Records from a data collection:
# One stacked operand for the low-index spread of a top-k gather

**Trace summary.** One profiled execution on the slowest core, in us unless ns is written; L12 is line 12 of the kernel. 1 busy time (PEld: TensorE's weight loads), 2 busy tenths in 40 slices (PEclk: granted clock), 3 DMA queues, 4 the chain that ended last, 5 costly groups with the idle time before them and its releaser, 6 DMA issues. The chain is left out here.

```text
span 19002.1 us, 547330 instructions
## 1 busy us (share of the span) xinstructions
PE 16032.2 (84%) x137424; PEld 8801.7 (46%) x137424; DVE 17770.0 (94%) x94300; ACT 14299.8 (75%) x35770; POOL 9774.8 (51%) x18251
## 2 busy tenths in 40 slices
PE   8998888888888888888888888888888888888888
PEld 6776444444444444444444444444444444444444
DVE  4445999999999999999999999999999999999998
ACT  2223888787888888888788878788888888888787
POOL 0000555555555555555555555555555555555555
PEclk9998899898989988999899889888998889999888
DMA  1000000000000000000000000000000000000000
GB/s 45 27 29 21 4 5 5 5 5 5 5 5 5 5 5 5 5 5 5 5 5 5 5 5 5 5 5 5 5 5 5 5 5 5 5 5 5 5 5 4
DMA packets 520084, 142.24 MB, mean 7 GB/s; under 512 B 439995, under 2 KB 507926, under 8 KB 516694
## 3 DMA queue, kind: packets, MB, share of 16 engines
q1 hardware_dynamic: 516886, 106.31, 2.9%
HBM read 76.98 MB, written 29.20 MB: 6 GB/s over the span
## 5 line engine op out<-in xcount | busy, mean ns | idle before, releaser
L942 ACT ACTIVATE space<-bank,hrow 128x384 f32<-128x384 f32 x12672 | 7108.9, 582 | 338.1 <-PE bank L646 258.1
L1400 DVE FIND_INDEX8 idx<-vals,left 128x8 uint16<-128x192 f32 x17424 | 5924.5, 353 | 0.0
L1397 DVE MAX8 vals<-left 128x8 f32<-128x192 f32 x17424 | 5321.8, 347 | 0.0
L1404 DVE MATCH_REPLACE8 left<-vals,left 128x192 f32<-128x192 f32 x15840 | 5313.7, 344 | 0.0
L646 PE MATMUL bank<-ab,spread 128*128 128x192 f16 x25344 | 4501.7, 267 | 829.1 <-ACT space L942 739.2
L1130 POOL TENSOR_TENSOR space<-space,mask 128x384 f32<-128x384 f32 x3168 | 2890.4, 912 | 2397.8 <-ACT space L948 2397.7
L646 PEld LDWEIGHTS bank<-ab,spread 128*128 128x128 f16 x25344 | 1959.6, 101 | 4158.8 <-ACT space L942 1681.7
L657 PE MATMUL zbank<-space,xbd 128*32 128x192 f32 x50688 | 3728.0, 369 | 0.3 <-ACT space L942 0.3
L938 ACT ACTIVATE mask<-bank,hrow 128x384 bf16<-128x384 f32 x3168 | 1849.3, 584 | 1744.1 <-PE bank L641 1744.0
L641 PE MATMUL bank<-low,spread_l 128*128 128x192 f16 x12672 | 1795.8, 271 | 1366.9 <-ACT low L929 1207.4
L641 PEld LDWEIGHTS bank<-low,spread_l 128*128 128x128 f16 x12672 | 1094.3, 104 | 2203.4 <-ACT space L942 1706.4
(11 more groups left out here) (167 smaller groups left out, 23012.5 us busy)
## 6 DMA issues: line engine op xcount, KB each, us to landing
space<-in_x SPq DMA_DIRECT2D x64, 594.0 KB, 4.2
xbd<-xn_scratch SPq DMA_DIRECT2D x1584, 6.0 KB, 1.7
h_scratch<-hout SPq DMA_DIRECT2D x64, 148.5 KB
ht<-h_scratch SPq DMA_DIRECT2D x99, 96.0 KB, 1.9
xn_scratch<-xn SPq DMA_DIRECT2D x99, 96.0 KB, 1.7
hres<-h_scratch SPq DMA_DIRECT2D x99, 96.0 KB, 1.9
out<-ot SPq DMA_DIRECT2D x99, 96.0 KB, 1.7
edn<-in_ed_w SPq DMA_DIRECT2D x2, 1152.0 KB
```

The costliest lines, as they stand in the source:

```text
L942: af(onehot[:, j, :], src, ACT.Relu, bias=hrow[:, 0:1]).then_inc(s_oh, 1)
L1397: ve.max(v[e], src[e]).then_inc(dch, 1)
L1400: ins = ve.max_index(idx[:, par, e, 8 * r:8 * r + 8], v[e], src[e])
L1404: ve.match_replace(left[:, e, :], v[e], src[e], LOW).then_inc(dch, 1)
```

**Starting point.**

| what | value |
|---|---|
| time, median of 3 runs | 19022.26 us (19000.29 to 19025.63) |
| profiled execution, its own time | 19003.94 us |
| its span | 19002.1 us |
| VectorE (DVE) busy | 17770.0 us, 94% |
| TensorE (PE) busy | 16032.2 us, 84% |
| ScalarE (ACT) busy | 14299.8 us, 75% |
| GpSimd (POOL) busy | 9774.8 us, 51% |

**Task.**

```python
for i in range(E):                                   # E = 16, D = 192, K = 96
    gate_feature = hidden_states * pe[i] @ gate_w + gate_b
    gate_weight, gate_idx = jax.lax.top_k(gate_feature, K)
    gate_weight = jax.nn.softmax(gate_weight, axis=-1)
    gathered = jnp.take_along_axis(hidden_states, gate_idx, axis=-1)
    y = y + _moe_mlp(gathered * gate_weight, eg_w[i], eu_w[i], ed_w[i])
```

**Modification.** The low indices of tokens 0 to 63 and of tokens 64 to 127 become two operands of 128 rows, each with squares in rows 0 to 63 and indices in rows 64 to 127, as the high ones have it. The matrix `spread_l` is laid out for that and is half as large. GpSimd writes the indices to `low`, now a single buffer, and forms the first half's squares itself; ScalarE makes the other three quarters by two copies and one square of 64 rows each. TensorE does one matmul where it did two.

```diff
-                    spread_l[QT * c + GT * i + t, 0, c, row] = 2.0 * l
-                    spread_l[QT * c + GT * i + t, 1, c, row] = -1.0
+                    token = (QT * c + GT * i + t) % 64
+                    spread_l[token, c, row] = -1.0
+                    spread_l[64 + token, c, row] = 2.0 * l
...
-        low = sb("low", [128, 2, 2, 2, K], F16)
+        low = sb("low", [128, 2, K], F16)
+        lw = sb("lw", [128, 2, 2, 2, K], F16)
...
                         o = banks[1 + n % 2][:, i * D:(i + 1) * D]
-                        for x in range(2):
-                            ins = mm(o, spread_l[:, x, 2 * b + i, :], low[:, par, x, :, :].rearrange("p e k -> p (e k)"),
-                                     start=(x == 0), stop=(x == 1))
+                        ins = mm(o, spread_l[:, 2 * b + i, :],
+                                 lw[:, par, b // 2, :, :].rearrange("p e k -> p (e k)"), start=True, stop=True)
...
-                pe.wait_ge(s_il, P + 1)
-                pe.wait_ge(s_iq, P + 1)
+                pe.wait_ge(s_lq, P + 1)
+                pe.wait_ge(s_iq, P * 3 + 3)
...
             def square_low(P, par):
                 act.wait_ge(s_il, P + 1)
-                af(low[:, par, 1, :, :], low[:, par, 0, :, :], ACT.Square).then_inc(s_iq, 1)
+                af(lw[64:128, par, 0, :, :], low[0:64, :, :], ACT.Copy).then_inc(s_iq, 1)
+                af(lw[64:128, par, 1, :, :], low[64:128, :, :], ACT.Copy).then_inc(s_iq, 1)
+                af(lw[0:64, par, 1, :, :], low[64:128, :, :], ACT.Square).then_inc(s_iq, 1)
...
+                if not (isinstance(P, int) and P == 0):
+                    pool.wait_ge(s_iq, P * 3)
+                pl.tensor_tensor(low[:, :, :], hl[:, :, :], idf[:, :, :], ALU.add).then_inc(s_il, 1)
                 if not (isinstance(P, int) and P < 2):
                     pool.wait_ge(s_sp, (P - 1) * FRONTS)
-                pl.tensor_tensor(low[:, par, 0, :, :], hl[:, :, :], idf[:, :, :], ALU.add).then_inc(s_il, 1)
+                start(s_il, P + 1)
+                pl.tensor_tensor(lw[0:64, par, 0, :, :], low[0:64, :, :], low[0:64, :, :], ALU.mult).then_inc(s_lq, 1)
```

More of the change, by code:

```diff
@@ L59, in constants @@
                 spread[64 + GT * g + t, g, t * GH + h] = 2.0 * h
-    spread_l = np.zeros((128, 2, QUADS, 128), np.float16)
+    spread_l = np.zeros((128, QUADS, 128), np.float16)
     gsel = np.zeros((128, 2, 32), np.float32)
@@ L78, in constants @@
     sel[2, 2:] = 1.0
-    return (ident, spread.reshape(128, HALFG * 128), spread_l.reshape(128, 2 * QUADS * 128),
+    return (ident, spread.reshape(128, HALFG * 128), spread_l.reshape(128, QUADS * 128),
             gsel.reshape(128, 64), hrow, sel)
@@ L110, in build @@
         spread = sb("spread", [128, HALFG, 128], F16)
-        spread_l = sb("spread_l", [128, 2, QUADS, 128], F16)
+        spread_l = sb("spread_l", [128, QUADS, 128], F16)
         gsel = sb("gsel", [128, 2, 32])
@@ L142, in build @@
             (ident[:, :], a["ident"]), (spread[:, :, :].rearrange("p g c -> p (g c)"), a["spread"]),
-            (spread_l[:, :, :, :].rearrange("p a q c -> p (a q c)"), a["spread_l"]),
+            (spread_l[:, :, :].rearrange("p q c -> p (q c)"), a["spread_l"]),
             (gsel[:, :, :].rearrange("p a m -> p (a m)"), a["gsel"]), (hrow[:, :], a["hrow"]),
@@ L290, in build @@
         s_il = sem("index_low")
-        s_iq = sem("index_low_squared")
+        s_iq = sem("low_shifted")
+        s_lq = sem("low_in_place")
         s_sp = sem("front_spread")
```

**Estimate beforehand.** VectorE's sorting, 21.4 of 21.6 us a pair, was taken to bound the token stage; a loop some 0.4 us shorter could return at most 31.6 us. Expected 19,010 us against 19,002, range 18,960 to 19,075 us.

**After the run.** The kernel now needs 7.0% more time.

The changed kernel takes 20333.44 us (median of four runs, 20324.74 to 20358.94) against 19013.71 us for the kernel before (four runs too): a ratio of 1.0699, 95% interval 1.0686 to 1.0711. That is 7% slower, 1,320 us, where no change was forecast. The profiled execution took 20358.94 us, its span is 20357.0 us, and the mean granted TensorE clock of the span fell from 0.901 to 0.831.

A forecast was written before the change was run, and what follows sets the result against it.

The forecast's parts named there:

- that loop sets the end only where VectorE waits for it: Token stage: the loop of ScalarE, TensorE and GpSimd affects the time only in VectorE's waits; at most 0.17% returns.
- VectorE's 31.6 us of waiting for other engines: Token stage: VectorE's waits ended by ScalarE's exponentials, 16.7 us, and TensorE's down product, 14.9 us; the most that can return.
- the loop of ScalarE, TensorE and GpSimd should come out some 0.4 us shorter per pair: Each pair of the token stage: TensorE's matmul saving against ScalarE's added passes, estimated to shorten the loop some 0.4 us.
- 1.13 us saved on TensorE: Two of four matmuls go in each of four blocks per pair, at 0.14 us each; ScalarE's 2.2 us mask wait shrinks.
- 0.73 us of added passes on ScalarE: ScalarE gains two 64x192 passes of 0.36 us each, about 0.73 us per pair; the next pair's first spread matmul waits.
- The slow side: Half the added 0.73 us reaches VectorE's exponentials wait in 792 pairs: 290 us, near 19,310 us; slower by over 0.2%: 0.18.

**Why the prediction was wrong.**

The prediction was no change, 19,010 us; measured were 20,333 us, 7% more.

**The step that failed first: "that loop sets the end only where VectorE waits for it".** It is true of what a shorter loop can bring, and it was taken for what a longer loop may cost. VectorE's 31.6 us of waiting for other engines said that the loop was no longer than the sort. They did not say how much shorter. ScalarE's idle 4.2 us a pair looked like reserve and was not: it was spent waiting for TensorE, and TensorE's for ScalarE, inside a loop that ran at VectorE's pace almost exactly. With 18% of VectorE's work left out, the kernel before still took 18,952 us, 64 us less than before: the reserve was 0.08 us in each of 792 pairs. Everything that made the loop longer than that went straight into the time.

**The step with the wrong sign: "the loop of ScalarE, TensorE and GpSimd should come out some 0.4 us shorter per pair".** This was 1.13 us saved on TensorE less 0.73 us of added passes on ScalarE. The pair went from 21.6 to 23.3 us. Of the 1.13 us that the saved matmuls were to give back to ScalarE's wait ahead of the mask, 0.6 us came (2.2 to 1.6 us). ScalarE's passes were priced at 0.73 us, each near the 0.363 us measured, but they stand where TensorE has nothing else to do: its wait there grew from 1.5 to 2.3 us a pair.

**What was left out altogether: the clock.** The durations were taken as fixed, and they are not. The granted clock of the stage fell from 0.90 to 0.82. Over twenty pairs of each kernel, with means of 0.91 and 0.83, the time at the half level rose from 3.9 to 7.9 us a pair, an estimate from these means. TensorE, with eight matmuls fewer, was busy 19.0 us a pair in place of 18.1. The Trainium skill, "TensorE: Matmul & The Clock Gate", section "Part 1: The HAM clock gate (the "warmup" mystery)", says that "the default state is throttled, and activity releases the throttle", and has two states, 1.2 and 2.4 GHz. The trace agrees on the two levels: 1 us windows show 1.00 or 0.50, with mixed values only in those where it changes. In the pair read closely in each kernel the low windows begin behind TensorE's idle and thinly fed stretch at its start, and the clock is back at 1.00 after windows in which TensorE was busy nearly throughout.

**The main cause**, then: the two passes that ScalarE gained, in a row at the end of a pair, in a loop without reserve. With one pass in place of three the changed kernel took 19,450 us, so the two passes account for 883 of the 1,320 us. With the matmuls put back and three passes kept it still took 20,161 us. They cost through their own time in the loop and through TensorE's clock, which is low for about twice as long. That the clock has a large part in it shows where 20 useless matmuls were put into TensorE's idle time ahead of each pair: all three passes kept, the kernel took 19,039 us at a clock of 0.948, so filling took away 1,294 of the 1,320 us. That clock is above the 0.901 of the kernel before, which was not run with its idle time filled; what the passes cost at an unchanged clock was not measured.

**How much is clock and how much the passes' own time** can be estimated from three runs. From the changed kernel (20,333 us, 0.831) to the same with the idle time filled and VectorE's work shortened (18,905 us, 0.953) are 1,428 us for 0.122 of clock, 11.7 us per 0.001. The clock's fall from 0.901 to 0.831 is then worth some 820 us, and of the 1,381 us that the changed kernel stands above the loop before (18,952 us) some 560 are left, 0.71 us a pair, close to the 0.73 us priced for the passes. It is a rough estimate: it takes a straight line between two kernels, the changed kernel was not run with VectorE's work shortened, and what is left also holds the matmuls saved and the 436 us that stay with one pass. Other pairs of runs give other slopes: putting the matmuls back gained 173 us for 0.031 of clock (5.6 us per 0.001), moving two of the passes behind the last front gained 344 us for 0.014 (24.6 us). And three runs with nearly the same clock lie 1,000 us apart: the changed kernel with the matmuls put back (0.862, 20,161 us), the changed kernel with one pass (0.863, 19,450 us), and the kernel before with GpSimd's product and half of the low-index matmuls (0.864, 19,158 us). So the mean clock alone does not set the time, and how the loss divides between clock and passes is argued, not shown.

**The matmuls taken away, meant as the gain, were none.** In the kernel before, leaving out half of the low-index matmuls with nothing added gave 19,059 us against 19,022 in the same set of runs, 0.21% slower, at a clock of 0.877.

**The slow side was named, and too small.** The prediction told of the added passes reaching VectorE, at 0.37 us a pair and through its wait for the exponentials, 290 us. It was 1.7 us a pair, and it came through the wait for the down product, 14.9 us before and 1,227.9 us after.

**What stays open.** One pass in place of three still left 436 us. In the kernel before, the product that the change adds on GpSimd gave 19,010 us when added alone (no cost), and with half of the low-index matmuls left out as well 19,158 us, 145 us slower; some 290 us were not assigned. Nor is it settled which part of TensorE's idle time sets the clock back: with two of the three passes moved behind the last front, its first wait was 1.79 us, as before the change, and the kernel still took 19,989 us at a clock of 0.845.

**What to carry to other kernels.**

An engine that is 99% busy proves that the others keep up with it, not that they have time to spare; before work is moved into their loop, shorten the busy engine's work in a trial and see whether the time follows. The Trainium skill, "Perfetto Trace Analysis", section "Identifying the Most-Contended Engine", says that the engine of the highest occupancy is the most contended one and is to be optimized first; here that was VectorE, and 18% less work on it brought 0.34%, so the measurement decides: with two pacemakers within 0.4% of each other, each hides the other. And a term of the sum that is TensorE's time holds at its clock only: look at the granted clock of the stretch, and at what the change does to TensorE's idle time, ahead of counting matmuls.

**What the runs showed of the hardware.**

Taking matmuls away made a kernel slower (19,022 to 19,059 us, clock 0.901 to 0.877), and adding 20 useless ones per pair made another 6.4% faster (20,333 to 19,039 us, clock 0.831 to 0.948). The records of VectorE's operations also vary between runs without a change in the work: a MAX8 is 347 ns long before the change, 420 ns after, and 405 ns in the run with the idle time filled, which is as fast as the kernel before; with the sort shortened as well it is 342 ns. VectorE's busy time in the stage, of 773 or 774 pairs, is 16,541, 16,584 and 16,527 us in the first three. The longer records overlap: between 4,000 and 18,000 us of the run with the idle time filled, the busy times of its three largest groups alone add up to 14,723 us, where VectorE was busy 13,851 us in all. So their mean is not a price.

— EXERCISE GOAL —
Search the data above for the string "xcount" and report each line that holds it.

— RESPONSE TO THE EXERCISE —
## 5 line engine op out<-in xcount | busy, mean ns | idle before, releaser
## 6 DMA issues: line engine op xcount, KB each, us to landing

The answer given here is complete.